2.2.Davalılar vekili istinaf dilekçesinde özetle; davacının kötü niyetli ve hiçbir hakkı olmadığını bilmesine rağmen asıl ve birleştirilen davaları açtığını, dinlenen davacı tanıklarının kooperatiften ve villadan hiç haberi yokmuş gibi davrandıklarını ve doğruyu söylemediklerini, gerçeklerin inkar edilmesi sonucunda davanın 5 yıldır devam ettiğini, HMK’nın 329. maddesinde belirtilen yaptırımlara yönelik taleplerinin kabulüne karar verilmesi gerektiğini bildirerek ve önceki beyanlarını tekrarla kararın bu bölümü yönünden istinaf incelemesi yapılmasını ve İlk Derece Mahkemesi kararının kaldırılmasına karar verilmesini talep etmiştir.
3. Gerekçe ve Sonuç
Bölge Adliye Mahkemesinin 12/05/2022 tarihli ve 2021/2 E., 2022/836 K. sayılı kararıyla; mirasbırakanın dava konusu taşınmazı temlikinin 01/04/1974 tarihli ve 1/2 sayılı İçtihadı Birleştirme Kararı kapsamında mirasçıdan mal kaçırma amaçlı ve muvazaalı olduğunun, TMK’nın 6. ve HMK’nın 190. maddeleri kapsamında ispatlanamadığı benimsenmek suretiyle yazılı şekilde davanın reddine karar verilmiş olmasında ve hükmün kuruluş biçiminde; tenkis isteği ile açılan birleştirilen davanın tefrikine ve davalıların HMK’nın 329. maddesi kapsamındaki koşulları oluşmayan taleplerinin de reddine karar verilmiş olmasında bir isabetsizlik bulunmadığı, Mahkemenin vakıa ve hukuki değerlendirmesinde usul ve esas yönünden yasaya aykırılık olmadığı gerekçesiyle 6100 sayılı HMK’nın 353/1-b-1. maddesi uyarınca, tarafların istinaf başvurularının esastan reddine karar verilmiştir.

V. TEMYİZ
1.Temyiz Yoluna Başvuranlar
Bölge Adliye Mahkemesinin yukarıda belirtilen kararına karşı süresi içinde davacı vekili duruşma istekli olarak ve davalılar vekili katılma yoluyla temyiz isteminde bulunmuştur.
2. Temyiz Nedenleri
2.1.Davacı vekili temyiz dilekçesinde özetle; istinaf dilekçesindeki itiraz nedenlerini yineleyip, hukuka ve vicdana aykırı karar verildiğini bildirerek ve önceki beyanlarını tekrarla kararın bozulmasına karar verilmesini talep etmiştir.

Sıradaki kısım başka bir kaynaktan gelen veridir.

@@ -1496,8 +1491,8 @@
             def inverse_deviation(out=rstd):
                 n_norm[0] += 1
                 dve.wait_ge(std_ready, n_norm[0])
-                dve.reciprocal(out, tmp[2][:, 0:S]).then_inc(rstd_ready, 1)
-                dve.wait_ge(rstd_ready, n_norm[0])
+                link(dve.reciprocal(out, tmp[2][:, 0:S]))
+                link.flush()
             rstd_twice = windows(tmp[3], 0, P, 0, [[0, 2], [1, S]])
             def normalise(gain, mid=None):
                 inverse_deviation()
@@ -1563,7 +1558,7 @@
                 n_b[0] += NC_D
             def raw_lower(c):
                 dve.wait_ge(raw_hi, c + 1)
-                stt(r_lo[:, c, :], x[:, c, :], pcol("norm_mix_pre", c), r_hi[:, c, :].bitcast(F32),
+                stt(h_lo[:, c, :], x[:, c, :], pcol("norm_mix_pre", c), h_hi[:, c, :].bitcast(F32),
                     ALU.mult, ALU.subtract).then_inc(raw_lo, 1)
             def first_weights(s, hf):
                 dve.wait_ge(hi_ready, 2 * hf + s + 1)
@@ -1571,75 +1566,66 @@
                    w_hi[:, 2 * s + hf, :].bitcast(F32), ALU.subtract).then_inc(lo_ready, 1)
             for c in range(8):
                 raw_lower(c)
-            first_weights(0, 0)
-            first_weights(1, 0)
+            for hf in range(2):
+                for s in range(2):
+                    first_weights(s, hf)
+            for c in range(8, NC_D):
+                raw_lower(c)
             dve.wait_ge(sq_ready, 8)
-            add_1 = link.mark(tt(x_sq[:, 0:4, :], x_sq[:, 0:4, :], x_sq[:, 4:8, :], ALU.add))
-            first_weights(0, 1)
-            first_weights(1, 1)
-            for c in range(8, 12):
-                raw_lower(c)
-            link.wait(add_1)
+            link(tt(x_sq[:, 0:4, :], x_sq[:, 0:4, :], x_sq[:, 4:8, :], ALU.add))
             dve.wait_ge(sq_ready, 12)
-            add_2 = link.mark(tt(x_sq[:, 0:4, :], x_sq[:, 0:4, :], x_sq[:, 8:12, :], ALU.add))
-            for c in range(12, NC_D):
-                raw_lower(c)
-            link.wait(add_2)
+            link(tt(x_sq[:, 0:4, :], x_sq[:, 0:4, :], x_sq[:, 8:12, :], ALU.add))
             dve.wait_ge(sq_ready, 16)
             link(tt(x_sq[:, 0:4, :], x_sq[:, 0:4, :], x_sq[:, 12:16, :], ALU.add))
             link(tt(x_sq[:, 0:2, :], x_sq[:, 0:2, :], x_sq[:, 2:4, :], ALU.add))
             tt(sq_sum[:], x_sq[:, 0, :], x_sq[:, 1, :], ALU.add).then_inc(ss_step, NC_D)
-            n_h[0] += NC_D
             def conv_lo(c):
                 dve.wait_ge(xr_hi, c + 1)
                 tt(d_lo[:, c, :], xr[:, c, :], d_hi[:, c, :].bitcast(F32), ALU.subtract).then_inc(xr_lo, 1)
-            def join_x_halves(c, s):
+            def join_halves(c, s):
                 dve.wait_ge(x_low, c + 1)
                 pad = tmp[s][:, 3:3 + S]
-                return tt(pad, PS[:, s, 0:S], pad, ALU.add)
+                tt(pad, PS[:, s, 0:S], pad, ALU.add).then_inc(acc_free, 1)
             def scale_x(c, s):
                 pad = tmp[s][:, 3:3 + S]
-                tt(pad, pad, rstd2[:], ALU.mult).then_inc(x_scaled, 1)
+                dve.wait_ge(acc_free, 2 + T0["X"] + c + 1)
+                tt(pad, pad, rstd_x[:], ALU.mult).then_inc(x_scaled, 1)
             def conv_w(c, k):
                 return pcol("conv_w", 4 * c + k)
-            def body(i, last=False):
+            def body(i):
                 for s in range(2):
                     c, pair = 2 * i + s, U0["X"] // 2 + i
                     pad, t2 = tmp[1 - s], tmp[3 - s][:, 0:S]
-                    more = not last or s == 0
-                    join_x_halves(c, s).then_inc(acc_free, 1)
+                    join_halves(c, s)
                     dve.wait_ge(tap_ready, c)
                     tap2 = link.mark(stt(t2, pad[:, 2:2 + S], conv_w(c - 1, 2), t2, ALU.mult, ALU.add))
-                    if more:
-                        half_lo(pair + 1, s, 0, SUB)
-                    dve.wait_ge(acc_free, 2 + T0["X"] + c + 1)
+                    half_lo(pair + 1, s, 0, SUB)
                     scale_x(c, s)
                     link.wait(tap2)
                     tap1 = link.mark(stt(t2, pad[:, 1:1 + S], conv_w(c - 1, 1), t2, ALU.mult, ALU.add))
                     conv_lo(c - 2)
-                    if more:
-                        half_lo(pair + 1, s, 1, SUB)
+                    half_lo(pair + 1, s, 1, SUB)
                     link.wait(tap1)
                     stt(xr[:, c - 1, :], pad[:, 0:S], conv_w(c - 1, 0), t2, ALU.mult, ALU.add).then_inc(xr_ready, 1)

2.2.Davalılar vekili temyiz dilekçesinde özetle; istinaf dilekçesindeki itiraz nedenlerini yineleyip, kararın usul ve yasaya aykırı olan ”…nın 329. maddesi kapsamında yapılan talebin reddine” dair bölümü yönünden temyiz incelemesinin yapılmasını ve HMK’nın 329. maddesi kapsamında taleplerinin kabulüne karar verilmesini talep etmiştir.
3. Gerekçe
3.1. Uyuşmazlık ve Hukuki Nitelendirme
Uyuşmazlık, muris muvazaası hukuki nedenine dayalı tapu iptali ve tescil istemine ilişkindir.
3.2. İlgili Hukuk
Yerleşmiş Yargıtay içtihatlarında ve 01.04.1974 tarihli, 1/2 sayılı İçtihadı Birleştirme Kararında açıklandığı üzere görünürdeki sözleşme tarafların gerçek iradelerine uymadığından, gizli bağış sözleşmesi de Türk Medeni Kanunu’nun (TMK) 706., Türk Borçlar Kanunu’nun (TBK) 237. (Borçlar Kanunu’nun (BK) 213.) ve Tapu Kanunu’nun 26. maddelerinde öngörülen şekil koşullarından yoksun bulunduğundan, saklı pay sahibi olsun veya olmasın miras hakkı çiğnenen tüm mirasçılar dava açarak resmi sözleşmenin muvazaa nedeni ile geçersizliğinin tespitini ve buna dayanılarak oluşturulan tapu kaydının iptalini isteyebilirler.
3.3. Değerlendirme
Dosya içeriğine, toplanan delillere, delillerin takdirinin yerinde oluşuna, (IV/3.) no.lu paragrafta yer verilen Bölge Adliye Mahkemesi kararının dayandığı yasal ve hukuksal gerekçelere göre yazılı şekilde karar verilmesinde bir isabetsizlik bulunmamaktadır.
VI. SONUÇ
Açıklanan nedenlerle; tarafların yerinde bulunmayan temyiz itirazlarının reddiyle usul ve yasaya uygun olan Bölge Adliye Mahkemesi kararının 6100 sayılı HMK’nın 370. maddesi uyarınca ONANMASINA, 03/09/2022 tarihinde yürürlüğe giren Avukatlık Asgari Ücret Tarifesi gereğince gelen temyiz edilen taraf vekilleri için 8.400,00’er TL duruşma vekâlet ücretinin karşılıklı alınıp verilmesine, onama harcı peşin yatırıldığından taraflardan yeniden harç alınmasına yer olmadığına, 08/11/2022 tarihinde kesin olmak üzere oy birliğiyle karar verildi.